Go through the records line by line and work out how many lines hold the word "last". Answer with the number only.

> [Provided data]
◇ ◇ ◇
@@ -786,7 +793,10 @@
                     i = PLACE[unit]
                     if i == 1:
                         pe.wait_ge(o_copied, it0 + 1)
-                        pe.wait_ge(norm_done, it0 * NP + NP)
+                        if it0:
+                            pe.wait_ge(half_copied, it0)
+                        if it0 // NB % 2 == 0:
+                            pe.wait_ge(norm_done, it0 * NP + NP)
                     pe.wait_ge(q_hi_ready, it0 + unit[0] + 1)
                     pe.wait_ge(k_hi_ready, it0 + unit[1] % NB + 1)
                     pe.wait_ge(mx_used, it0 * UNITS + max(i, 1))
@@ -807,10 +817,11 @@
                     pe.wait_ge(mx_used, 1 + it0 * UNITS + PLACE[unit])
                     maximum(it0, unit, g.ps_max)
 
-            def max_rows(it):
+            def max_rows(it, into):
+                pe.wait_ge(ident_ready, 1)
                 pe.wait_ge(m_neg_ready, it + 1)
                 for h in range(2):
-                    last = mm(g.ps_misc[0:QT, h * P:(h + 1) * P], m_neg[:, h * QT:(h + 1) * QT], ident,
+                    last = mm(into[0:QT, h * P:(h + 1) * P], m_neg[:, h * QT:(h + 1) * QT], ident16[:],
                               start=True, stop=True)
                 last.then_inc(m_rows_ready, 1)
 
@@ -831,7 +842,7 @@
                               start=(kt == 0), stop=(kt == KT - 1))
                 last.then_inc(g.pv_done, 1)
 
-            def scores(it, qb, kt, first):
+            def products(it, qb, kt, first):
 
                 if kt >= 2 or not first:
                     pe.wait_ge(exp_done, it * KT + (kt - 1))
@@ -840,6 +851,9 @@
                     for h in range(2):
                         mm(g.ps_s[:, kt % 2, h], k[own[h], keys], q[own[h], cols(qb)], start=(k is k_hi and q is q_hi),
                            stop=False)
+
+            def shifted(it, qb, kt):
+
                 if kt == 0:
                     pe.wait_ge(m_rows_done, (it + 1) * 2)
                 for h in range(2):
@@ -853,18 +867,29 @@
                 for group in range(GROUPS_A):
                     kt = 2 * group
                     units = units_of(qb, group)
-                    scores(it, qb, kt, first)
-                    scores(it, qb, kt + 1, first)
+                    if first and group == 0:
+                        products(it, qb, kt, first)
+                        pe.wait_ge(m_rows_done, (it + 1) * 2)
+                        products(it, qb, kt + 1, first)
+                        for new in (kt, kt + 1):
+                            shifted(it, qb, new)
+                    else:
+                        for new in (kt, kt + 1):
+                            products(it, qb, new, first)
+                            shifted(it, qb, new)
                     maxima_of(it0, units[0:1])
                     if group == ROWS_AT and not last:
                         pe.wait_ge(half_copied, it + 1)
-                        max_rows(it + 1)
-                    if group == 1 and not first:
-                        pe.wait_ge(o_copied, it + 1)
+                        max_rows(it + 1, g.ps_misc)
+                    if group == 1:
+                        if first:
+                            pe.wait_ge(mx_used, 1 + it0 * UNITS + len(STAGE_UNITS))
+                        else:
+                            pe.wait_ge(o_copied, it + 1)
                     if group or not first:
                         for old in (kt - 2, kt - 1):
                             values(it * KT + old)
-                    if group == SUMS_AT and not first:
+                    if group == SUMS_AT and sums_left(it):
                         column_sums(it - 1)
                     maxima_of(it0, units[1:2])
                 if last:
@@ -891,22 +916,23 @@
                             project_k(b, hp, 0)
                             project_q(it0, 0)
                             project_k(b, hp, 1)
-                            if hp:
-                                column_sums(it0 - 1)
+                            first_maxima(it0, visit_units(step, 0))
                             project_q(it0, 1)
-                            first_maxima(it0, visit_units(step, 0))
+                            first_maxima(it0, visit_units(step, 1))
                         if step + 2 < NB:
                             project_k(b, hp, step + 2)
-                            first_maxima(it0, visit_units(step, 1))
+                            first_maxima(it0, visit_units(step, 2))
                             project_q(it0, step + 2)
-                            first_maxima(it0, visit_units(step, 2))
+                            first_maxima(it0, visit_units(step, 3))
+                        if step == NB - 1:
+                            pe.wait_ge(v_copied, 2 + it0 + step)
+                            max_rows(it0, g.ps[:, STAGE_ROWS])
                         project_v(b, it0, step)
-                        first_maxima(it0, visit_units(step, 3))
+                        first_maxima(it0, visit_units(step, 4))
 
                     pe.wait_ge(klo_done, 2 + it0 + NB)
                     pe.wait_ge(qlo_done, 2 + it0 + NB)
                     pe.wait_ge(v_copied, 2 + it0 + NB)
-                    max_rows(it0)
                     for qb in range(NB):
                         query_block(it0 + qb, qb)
◇ ◇ ◇
> [Exercise response] 6